В комнате было душно, но пахло постиранным бельем и вареной картошкой. Картошка стояла на столе, накрытая треснувшей тарелкой. Именно перед ней и сидел Чугунов Вадим, не зная куда деть руки. Он обычно либо работал, либо спал, а в промежутках всегда не находил себе места. Для старшего бригадой Чугунова выходные, в особенности воскресенье, становились страшным испытанием. В такие дни он выкуривал по две пачки сигарет, хотя обычно смолил редко. От таких частых затяжек глаза у него становились красными, на лбу собирались борозды, а пахло от него залежалыми досками, будто Вадик отмечал что-то уже не первый день.
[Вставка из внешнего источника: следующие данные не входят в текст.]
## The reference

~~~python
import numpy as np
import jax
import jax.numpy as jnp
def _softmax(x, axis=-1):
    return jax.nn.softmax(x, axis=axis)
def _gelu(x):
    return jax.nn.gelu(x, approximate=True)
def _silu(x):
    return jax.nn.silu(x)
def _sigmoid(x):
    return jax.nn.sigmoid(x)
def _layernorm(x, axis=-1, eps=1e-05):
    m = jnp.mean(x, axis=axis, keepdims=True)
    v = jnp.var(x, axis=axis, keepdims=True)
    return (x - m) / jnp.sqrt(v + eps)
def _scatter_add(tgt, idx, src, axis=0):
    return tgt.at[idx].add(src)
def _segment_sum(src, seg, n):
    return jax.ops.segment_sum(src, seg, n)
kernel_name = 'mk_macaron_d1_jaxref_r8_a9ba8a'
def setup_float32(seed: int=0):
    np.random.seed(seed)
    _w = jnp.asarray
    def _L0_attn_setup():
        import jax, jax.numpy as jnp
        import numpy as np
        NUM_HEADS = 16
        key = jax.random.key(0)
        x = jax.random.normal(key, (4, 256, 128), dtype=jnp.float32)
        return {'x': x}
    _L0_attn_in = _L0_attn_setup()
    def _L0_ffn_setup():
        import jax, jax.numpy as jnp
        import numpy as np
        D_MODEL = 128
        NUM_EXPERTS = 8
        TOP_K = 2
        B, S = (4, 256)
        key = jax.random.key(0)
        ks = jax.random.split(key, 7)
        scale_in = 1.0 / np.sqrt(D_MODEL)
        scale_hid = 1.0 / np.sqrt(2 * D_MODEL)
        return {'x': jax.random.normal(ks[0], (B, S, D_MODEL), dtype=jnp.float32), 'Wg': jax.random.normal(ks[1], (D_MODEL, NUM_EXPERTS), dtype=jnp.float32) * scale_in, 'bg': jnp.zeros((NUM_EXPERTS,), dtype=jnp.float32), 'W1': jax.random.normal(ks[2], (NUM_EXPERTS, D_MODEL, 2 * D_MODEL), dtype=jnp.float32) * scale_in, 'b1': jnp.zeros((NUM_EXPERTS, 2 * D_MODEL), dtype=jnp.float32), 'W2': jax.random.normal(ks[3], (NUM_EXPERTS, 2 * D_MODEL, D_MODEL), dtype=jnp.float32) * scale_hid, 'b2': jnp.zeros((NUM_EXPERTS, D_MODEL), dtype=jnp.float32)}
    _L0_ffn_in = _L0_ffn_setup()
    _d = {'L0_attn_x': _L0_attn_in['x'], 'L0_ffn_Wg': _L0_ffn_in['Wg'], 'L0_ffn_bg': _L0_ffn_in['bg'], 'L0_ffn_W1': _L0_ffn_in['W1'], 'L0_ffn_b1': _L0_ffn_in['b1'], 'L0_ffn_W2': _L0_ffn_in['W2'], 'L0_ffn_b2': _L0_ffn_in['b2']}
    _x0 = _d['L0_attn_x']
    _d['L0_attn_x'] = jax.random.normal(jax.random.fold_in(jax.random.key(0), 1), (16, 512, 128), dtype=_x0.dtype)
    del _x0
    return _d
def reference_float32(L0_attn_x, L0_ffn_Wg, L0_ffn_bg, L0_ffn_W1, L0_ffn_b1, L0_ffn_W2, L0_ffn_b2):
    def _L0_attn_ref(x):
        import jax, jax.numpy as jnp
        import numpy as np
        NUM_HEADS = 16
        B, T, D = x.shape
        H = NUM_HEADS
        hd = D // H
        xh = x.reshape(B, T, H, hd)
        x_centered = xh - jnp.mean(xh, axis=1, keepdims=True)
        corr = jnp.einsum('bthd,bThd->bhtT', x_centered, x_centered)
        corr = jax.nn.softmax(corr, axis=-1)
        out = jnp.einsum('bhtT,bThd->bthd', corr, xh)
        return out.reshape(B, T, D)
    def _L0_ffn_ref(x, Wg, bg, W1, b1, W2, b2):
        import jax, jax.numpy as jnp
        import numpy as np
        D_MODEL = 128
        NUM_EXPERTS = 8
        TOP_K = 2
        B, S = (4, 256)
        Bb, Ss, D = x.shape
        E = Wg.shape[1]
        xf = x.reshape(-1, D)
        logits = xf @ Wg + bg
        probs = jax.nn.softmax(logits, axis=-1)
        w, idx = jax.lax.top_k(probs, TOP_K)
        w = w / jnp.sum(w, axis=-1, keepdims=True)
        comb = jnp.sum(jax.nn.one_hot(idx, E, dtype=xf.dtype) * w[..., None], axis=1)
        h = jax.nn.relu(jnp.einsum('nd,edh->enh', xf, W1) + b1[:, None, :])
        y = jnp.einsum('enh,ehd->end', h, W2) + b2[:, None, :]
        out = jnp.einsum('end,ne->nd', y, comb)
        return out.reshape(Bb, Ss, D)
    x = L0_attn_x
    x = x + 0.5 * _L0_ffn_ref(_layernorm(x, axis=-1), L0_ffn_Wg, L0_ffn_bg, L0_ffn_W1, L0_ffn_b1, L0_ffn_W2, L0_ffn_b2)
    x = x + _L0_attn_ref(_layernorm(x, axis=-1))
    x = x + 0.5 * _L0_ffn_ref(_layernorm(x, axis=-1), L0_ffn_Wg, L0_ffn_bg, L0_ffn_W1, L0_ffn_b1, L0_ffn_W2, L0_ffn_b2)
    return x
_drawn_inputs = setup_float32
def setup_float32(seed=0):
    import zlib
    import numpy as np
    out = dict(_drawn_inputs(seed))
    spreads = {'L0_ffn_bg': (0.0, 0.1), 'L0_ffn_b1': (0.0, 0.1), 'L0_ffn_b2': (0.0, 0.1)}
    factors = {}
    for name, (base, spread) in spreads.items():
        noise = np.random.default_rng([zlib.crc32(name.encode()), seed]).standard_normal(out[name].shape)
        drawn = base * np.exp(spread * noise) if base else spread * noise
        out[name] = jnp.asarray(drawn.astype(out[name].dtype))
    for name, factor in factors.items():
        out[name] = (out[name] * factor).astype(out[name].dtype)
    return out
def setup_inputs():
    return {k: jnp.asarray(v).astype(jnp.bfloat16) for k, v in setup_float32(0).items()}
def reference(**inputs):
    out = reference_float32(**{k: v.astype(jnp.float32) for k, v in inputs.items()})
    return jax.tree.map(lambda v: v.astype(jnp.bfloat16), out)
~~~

А Чугунов уважал праздники, особенно с историческим смыслом. В этом с ним соглашался и Илья Петрович, не упуская возможности напомнить всем важность той или иной даты. Ласточкин выпивал изрядно, никогда не буянил, после накрывался с головой и засыпал.
Вот так и начался воскресный день 17 апреля. Чугунов маялся, выбегая курить, Илья Петрович сидел на кровати с больной головой, Сашка, племянница Чугунова гуляла с подружками, иногда забегая в дом – убедиться все ли в порядке.
— Илья Петрович, — заглянув в очередной раз, обратилась Сашка к накрытому простыней Ласточкину. — Разве Вы сегодня не поете? Вербное воскресенье же!
Вот тут и открыл свое лицо Илья Петрович, испуганно сдернув простыню. Лицо Ласточкину досталось от природы симпатичным, с ровным носом и высоким лбом. Над верхней губой торчали небольшие редкие усы, местами уже поседевшие. На голове же волосы практически стали прозрачными, выгорев на солнце.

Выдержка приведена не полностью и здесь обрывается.